Published in the Philippine Daily Inquirer, "Roots&Wings", February 17, 2008
The headlines over the past few weeks have put many parents like me in a deep quandary about the state of this country. What does the future hold for our children as this mad circus takes place? I choose to view this whole chain of events as an opportunity to teach my child about the importance of seeing what is real and of how I can raise them to become truth-tellers.

I remember as a child, there would be only one instance that would merit spanking from my father – if I would tell a lie. Lying, in any form was tantamount to receiving corporal punishment in our household. Looking back, and seeing where we are now, I am glad that my dad was very harsh when it came to telling the truth.

I spoke with noted family psychologist Dr. Honey Carandang about what we as parents can do in helping our children understand the current muddled state of the nation and what we can do in practical ways to ensure that our children grow up to become truth-tellers. Back in 2004, Dr. Carandang had delivered a speech to the Phi Kappa Phi Honor Society at the University of the Philippines on the subject of truth-telling and national healing. In speaking to the esteemed audience she said, “It takes a high level of intellectual ability to do truth manipulations and clever deception. This subtle insidious process of truth distortion needs constant awareness because even the most honorable can be caught off guard & unaware and then it is too late.”

I recall how in that particular lecture, Dr. Carandang quoted from Nobel laureate Aung San Suu Kyi who referred to Vaclav Havel in saying that, “The intellectual should constantly disturb, should bear witness to the misery of the world, should be provocative by being independent, should rebel against all hidden & open pressures & manipulation. This role is very important for we are the ones who will bare the truth, open people to new ideas & push them along new heights?”

As parents, we have the responsibility to steer our children in the right direction.

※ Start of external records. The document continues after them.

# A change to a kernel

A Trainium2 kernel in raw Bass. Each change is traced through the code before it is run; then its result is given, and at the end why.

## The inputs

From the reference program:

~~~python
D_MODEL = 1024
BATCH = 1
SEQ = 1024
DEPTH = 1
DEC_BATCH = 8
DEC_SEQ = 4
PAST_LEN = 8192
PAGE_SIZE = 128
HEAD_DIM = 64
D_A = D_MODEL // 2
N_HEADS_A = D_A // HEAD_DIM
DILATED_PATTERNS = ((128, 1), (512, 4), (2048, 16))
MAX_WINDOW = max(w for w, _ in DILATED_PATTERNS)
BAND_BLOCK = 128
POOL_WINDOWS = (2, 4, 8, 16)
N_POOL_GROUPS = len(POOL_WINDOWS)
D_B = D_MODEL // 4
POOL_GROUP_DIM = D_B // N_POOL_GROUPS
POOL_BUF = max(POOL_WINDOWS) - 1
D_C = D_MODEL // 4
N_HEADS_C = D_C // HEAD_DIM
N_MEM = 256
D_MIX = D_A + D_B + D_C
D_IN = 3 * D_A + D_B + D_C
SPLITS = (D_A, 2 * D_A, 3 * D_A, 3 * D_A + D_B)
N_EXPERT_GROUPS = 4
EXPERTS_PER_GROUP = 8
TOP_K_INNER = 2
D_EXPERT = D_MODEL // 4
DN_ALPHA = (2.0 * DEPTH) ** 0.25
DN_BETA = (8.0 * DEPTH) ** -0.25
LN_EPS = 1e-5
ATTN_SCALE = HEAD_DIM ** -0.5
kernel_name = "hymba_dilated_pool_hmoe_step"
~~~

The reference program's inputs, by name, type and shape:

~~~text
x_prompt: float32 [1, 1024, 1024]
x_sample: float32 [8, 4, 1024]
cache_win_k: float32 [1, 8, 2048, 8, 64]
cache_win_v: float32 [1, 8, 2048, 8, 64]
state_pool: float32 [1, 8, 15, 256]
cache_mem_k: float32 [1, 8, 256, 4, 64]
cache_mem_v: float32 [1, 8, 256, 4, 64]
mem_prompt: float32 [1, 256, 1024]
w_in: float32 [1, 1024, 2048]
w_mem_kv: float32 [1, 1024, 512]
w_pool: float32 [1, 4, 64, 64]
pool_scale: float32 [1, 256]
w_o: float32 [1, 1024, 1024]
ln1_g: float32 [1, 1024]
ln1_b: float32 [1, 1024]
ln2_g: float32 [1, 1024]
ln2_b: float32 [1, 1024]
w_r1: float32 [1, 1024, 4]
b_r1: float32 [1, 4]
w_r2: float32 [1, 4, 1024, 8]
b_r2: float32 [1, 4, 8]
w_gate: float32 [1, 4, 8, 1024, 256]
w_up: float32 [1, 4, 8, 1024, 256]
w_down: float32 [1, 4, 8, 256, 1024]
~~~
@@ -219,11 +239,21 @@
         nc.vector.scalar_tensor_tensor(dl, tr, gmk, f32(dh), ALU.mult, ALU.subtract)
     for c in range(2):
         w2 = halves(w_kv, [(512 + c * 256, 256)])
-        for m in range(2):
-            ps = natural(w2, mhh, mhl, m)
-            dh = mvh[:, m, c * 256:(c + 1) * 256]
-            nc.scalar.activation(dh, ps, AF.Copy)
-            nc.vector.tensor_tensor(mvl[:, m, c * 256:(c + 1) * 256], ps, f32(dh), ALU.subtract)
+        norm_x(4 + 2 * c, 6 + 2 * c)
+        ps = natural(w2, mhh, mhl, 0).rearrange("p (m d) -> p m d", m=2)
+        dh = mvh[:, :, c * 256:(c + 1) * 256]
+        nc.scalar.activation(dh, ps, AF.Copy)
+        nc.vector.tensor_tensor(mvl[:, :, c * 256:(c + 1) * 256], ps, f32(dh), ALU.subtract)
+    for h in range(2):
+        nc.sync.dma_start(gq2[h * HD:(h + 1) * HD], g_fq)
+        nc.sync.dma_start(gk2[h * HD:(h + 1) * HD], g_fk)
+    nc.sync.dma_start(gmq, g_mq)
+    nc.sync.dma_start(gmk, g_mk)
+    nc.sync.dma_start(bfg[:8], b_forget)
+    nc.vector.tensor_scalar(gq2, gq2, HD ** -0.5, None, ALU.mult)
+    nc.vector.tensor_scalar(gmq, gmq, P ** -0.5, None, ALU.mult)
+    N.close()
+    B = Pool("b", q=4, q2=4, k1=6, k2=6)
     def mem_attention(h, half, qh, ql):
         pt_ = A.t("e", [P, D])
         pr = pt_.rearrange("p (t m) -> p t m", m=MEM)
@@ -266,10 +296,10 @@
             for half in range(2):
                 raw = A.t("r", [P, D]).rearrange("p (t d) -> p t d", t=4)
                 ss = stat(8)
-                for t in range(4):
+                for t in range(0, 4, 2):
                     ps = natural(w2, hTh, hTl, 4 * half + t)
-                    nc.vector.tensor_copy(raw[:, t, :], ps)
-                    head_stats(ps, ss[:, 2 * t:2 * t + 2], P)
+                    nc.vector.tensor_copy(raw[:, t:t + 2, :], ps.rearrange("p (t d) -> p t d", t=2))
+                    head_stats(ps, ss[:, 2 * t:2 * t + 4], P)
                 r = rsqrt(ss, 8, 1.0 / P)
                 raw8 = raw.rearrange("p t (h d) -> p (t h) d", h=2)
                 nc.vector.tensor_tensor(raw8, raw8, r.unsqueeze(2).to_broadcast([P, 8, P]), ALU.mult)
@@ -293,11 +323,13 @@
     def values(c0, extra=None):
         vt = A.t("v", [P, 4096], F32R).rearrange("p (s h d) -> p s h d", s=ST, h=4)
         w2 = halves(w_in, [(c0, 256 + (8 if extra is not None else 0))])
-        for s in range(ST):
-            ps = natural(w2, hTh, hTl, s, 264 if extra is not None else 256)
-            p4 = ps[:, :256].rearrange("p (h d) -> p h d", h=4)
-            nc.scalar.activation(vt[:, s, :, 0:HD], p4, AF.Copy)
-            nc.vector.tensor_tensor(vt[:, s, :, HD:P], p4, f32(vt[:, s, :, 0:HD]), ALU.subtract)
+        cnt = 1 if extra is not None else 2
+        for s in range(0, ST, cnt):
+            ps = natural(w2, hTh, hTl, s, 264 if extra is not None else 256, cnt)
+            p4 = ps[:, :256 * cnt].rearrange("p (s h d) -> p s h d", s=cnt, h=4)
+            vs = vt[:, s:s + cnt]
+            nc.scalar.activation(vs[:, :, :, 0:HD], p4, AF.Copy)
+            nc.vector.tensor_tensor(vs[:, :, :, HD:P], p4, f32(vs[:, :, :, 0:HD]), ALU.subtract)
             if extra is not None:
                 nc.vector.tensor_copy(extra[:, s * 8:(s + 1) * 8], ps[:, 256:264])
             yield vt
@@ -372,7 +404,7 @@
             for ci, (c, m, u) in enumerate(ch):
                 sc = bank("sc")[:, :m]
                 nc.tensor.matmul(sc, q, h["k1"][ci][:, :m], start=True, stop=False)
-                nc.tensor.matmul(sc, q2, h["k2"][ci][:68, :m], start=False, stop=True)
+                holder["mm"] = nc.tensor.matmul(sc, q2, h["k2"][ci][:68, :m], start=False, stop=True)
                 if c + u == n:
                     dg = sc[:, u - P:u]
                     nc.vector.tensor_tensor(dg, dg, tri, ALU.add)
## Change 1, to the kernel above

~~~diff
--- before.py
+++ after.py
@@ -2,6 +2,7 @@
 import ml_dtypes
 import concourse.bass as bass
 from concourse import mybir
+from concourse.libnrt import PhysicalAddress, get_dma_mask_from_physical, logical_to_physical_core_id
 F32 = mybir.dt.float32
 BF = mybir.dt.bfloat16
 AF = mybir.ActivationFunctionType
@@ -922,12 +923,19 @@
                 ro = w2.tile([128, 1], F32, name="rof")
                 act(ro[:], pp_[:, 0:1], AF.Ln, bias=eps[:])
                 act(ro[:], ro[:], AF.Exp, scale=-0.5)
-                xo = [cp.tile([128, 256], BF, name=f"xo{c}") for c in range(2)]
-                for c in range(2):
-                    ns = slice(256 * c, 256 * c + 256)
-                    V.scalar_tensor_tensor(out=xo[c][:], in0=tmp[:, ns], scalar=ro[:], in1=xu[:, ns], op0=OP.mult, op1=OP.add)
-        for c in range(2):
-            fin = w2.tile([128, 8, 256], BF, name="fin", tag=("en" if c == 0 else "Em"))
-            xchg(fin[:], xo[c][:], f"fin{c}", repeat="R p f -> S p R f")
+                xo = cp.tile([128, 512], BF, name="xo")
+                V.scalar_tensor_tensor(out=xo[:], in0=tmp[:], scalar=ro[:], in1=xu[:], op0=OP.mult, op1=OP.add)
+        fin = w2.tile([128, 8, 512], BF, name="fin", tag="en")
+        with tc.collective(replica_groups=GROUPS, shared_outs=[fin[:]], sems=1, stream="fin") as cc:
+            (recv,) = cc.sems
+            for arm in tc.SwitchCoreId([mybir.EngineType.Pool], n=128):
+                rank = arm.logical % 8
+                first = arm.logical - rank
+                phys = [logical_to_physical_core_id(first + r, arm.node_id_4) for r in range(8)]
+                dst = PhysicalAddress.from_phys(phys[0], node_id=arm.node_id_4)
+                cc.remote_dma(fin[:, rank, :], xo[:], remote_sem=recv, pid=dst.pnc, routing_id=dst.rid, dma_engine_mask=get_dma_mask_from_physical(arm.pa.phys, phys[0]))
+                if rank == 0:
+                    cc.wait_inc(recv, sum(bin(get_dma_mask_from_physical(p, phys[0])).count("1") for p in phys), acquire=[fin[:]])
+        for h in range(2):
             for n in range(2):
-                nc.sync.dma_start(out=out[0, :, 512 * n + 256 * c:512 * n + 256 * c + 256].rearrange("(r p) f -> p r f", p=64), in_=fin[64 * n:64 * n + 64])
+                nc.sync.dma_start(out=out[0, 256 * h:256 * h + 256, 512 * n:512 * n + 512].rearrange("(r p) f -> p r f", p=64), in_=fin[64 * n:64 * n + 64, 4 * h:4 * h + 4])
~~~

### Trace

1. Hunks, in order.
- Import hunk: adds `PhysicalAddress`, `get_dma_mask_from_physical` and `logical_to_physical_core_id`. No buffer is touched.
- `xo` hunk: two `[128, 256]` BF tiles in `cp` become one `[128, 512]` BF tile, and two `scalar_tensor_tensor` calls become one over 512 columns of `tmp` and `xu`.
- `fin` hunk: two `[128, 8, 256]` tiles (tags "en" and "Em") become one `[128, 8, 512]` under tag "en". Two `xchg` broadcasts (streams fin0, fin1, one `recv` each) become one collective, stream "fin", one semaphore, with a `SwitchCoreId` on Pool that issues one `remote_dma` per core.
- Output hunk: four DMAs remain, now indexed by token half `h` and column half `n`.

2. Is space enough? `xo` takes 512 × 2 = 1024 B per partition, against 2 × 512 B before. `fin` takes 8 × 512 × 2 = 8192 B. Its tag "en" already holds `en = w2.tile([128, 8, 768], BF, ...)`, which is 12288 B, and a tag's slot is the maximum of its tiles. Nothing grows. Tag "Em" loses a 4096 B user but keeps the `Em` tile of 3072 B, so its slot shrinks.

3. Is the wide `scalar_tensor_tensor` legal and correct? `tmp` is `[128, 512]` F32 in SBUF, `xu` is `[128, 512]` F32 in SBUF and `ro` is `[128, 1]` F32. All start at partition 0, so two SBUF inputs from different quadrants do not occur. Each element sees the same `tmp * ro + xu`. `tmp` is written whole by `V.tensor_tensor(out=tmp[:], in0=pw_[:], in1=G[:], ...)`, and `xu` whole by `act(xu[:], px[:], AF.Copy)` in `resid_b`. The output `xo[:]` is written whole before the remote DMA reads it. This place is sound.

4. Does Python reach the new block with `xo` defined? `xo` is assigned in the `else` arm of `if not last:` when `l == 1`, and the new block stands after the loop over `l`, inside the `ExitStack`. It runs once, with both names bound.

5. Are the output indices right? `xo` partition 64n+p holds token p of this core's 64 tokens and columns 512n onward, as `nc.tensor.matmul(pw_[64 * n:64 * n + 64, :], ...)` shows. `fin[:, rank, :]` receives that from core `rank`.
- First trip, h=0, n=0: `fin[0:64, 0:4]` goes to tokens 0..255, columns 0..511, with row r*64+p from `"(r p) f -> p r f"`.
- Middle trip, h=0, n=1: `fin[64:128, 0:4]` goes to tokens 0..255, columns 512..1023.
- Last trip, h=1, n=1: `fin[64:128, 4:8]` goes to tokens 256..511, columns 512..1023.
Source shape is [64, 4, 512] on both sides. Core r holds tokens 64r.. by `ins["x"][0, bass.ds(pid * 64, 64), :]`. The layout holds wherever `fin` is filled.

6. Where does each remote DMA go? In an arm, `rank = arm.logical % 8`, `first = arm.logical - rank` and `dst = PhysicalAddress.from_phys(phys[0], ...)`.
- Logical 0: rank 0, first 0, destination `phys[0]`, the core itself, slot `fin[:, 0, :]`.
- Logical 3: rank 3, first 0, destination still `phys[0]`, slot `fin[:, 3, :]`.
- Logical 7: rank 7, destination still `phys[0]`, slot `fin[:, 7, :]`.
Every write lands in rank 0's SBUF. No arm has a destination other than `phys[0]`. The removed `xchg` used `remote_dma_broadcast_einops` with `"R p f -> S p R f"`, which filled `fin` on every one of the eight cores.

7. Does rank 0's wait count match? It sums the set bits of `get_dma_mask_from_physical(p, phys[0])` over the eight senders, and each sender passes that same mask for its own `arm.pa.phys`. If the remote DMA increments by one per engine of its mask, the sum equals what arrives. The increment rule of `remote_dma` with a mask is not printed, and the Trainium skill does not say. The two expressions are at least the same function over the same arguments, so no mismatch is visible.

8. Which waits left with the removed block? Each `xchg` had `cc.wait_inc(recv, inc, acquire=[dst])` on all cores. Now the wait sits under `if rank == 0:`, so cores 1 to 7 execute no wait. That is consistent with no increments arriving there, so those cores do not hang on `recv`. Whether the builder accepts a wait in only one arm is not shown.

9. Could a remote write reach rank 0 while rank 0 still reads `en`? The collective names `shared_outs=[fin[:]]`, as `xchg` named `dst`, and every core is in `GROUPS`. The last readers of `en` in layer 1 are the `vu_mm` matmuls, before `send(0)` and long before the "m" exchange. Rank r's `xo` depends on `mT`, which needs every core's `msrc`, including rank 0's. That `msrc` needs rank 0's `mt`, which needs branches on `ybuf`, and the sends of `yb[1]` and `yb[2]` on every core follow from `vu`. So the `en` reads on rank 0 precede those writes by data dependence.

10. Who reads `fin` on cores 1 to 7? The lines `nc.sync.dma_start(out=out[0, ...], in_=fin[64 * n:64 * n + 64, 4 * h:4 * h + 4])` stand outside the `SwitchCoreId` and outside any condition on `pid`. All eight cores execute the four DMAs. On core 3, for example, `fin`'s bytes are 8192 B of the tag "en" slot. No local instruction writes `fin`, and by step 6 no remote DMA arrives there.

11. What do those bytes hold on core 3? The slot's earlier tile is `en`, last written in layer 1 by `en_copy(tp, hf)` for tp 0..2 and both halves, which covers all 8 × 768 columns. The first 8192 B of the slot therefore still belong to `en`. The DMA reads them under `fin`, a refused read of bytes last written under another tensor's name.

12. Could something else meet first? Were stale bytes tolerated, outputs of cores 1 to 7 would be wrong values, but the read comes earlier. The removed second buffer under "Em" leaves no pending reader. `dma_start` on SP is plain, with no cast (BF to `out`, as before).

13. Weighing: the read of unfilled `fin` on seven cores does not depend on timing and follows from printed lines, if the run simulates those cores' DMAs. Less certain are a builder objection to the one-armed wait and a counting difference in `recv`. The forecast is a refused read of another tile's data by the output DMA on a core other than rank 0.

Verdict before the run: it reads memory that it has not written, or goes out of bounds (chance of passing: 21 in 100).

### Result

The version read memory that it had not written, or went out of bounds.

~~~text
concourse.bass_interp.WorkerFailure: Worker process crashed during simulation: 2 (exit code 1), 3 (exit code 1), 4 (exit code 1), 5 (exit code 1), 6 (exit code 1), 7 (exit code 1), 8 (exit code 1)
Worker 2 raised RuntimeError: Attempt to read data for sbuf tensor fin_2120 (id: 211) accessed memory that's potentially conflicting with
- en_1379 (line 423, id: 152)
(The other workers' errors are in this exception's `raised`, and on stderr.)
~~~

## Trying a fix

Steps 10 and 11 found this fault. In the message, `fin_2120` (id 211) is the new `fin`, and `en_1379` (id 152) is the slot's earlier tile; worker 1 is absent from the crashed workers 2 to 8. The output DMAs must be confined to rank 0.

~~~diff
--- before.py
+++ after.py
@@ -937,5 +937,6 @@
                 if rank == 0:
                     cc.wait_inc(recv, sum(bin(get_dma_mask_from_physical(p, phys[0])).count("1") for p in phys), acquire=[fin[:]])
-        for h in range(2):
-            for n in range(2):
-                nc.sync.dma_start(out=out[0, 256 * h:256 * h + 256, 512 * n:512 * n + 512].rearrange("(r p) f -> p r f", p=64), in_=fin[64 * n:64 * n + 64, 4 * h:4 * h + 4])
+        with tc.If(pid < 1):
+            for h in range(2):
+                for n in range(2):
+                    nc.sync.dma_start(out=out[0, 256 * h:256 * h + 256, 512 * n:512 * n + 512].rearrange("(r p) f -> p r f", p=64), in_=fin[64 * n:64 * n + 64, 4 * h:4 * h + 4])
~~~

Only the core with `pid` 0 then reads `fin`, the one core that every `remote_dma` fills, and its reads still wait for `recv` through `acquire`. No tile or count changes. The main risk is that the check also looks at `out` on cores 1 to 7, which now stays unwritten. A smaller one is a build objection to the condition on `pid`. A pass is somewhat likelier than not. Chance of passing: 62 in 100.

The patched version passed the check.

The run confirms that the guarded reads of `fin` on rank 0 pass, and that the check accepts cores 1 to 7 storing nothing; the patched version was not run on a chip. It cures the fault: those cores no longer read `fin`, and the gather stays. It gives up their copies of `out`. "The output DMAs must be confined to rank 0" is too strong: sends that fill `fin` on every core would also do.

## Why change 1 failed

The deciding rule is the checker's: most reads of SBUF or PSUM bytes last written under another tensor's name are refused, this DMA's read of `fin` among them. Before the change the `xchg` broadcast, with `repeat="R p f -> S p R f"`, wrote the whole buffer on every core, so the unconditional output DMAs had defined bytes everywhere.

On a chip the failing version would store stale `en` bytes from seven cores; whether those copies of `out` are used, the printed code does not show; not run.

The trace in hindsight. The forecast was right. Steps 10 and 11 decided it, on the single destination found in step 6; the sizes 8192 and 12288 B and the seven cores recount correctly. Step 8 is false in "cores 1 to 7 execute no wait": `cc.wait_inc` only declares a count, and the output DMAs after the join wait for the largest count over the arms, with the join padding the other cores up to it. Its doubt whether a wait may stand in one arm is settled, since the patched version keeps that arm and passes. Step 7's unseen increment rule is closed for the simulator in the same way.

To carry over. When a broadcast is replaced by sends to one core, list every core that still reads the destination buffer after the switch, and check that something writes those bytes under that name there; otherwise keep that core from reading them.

Dr. Carandang says that nowadays the youth is in desperate need of role models that they can emulate and learn from and this is where parenting plays a pivotal role. “You cannot raise a truth-teller, if you are not one yourself,” she stresses. She then shared with me what Aung San Suu Kyi said when asked how she developed such a great love for truth. She said that her mother had always placed a high premium on honesty. “She did not always explain but she made it very clear that honesty was good and dishonesty was wrong. It was something I accepted at a very early age. My mother was naturally honest. That was really good for me because it gives me confidence that other people too can work to have such quality.”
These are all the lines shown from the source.